– Случается, оказывается, в жизни и такое. А вот у Татарского в ленте как-то прочёл: основное стремление русского человека – не обосраться перед смертью. Прикинь.

Плюхает из кружки, удовлетворённо кривится, отворачиваясь от пара. Когда морщится, похож на ребёнка.

– А ещё было раз, ППД обстреляли, парень как раз вышел в толчок, тут ракета прилетает. Попадание непрямое, так бы капец, но РЭБ чуть траекторию отклоняет, в общем, располагу развалило, все трёхсотые, а вот парнишку этого прям с говном смешало. Вот же не повезло. Лучше б уж вообще без тела.

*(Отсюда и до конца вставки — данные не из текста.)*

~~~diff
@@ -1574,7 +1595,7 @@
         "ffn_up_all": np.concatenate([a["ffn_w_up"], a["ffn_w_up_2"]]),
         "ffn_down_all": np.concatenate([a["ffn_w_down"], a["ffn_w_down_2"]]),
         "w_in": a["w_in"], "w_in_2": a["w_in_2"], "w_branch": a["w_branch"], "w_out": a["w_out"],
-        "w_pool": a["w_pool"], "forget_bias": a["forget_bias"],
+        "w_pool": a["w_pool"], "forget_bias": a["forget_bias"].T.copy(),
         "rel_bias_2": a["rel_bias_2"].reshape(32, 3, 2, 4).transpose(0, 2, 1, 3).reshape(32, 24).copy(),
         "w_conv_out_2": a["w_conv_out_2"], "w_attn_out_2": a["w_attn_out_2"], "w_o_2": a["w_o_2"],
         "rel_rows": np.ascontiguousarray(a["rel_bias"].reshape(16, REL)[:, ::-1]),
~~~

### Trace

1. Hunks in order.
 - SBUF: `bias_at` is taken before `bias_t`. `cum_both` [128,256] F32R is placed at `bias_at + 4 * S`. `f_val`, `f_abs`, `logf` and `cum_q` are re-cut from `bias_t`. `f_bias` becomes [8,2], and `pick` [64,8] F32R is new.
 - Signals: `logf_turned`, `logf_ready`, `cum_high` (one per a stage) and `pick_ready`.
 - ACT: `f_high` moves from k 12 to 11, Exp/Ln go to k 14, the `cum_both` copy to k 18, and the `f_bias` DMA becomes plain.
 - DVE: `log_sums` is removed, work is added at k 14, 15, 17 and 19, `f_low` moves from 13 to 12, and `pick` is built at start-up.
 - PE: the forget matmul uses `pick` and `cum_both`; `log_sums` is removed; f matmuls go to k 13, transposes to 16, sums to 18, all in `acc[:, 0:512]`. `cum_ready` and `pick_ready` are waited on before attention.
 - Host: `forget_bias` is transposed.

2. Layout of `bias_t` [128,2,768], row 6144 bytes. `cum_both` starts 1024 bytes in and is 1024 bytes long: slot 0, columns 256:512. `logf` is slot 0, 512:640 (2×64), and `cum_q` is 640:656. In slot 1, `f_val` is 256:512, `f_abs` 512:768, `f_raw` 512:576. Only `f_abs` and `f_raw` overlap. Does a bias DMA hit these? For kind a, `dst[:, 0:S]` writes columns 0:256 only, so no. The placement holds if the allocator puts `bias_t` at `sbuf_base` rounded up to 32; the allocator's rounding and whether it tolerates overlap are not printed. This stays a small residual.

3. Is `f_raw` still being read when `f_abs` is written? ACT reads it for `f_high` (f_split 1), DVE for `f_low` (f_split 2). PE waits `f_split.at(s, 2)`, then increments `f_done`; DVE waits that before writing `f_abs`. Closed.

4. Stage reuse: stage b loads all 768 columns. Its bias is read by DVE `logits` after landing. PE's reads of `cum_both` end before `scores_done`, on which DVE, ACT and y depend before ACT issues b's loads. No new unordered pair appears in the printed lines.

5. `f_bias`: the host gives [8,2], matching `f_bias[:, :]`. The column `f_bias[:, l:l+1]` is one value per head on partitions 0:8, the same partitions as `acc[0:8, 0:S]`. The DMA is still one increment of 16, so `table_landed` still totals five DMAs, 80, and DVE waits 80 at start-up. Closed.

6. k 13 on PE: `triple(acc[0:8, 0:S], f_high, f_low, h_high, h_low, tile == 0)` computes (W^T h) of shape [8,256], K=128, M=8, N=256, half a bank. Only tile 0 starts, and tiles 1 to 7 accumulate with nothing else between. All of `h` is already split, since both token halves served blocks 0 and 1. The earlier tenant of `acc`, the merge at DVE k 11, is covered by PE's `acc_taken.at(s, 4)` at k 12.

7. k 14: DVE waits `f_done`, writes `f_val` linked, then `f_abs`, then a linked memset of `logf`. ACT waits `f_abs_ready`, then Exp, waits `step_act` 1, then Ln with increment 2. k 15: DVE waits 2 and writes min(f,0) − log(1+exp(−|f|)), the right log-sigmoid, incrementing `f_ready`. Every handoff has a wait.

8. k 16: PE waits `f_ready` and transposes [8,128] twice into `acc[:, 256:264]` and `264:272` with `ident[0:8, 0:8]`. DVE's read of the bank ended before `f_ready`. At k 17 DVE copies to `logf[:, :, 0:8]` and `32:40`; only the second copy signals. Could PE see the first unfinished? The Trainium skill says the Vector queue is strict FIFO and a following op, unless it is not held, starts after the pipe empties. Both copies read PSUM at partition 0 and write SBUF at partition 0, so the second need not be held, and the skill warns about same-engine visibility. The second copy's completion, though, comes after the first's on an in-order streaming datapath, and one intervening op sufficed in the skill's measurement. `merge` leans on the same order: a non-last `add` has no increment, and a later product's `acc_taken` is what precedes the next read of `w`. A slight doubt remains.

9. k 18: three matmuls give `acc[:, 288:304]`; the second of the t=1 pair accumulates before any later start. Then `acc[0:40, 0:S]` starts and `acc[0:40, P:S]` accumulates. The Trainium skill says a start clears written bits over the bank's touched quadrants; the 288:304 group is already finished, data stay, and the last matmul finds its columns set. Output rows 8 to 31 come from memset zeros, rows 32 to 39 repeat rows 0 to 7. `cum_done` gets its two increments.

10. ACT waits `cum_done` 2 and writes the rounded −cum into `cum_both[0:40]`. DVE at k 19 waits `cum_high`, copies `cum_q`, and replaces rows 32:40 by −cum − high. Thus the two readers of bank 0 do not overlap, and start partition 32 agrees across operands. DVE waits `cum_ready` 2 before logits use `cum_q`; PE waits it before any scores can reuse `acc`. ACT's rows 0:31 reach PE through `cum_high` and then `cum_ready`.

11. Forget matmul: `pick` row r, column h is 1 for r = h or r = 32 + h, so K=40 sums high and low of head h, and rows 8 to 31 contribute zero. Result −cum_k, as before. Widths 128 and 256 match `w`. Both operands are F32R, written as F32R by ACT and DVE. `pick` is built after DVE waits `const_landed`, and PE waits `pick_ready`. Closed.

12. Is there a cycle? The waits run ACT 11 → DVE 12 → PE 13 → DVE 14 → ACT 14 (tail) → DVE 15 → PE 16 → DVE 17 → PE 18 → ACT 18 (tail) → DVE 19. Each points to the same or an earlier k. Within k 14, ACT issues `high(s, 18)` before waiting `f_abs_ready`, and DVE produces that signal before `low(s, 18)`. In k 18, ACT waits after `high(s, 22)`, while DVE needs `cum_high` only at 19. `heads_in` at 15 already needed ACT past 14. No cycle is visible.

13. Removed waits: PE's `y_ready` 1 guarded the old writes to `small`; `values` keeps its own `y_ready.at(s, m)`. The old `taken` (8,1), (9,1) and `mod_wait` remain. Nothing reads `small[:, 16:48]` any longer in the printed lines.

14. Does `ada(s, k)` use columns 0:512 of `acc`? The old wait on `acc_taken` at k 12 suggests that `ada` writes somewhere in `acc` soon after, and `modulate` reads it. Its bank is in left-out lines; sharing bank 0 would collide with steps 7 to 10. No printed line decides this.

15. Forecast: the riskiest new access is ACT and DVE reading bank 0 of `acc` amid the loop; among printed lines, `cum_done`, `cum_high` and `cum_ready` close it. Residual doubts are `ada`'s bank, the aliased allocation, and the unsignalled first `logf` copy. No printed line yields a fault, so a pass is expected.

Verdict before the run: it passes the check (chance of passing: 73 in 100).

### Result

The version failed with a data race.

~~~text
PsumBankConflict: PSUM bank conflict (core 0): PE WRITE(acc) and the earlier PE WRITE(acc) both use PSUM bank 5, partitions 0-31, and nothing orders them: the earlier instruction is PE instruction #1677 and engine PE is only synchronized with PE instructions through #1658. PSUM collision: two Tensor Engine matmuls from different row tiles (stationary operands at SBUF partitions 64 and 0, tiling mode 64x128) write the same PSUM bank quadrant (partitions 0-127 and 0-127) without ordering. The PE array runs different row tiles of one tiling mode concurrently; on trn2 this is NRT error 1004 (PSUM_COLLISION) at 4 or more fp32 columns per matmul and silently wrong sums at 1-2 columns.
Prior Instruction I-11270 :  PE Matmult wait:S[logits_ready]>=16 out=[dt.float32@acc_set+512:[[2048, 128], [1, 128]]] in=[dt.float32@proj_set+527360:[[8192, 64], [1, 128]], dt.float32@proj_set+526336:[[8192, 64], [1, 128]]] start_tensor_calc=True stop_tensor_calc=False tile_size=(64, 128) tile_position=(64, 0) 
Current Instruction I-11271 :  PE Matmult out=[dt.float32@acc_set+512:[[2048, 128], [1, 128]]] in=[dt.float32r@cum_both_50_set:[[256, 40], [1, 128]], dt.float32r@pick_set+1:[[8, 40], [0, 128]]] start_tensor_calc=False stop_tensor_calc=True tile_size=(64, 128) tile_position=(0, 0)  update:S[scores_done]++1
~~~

С годами Витёк всё сильнее воспринимает нечистоту как скверну. Это у него от бабушки, та чистюля была редкая. Всё детство бегал от неё, теперь вспоминает. Бывает и так. Любила она Витька больше других. Он по детству был непутёвый, пыталась водить в школу и встречать с уроков, так он сбегал заранее с уроков, чтоб с ней рядом не идти, а если сторожила, то, бывало, и через окно. Бабуля и домик свой ему отписала, хотя наследников немало. Говорила, пусть хоть что-то за жизнь хорошее сделается, пусть опора будет хоть одному человеку.

– Всё за Лизку переживала, говорила, на кой ей такой бусурман, как я.

Я с бабушкой долгое время в этом был согласен. Не думали, что у них срастётся. Но потом мы переменили мнение. Бабуля, когда при смерти лежала, даже сказала – теперь счастливая, ничего не хочу. Это часто у Витька дома поминают.

– А теперь вот так. Знаешь, как из дома уезжал? Я ей – Лиз, говорю. А она ноль, ничего. Снова ей – Лиз. Тишина. Лиз! И так весь день.

По мне, так её можно понять. Должна же быть какая-то причина, почему муж оставляет дом, семью и уезжает на войну. Хоть бы попробовал объяснить.

– Чё я ей скажу? Она сама знает. Просто возраст пришёл. Либо на стакан садиться, либо бежать. Потому что надо смысл.

Плюхает на камни ещё, встаёт в рост, начинает разгонять воздух.

– Вот ты мне скажи – для чего снег лежит на ветках? – говорит он.

Совсем непонятно о чём. Снег на ветках. Не зима вроде. К чему он это? Полотенце в его руках совсем домашнее, со слониками, наверное, из гуманитарки. Обжигающий гнёт воздуха заставляет согнуться.

– Жизнь я люблю. Ты не переживай. Хочу жить. Готов грызть сухую перловку, да хоть кору дерева или броню танка. Потому что это жизнь. Может, и вернуться получится.

Трудно вместить в одну мысль даже крошечный миг. Кто-то из философов удачно так сформулировал главный вопрос человека – вопрос самоубийства.

– Ты, главное, МАН прошприцуй, душа болит, дальше разберёмся.

Смеётся, размашисто толкает предплечьем, вынимает веник из таза, трясёт. Пора париться. Дыхалка у Витька в этом плане в порядке. Встаю выше, поворачиваюсь спиной. Ребята не спорят, лезут в моечную.

– А ещё скажу тебе. Пусть лучше она будет злая. Вот представь – голосовуха каждый день, «как спалось котик», «чмоки-чмоки», «я тебя тоже», пару строк, сердечко. А потом бац, тишина. Допустим, на неделю. Валидол, бессонница. На хрена эти качели? А если навсегда? Нет. Пусть забудет меня, проклянёт. Прямо сейчас.

Витёк потихоньку разгоняет себя. Расхлестался. По канону парить полагается только с добрыми мыслями. Хотя, наверное, он и говорит о добре.

– Лучше скажи ей, что я бабу завёл. Понимаешь, это моя война. Не там в полях, а внутри. Ну получилось так, потащило мужика. Вот, нашёл решение. Её это не должно касаться. А тут ещё похоронка придёт, и что тогда? Не хватало, чтоб страдала из-за меня. Жили-были и вся жизнь кувырком. Не буду ничего писать. Зачем нежности разводить. Зачем обнадёживать? Реально, скажи ей, будто с кем-то сошёлся.

Он опускает веник. Я его не вижу, лежу закрыв глаза. Парни в моечной.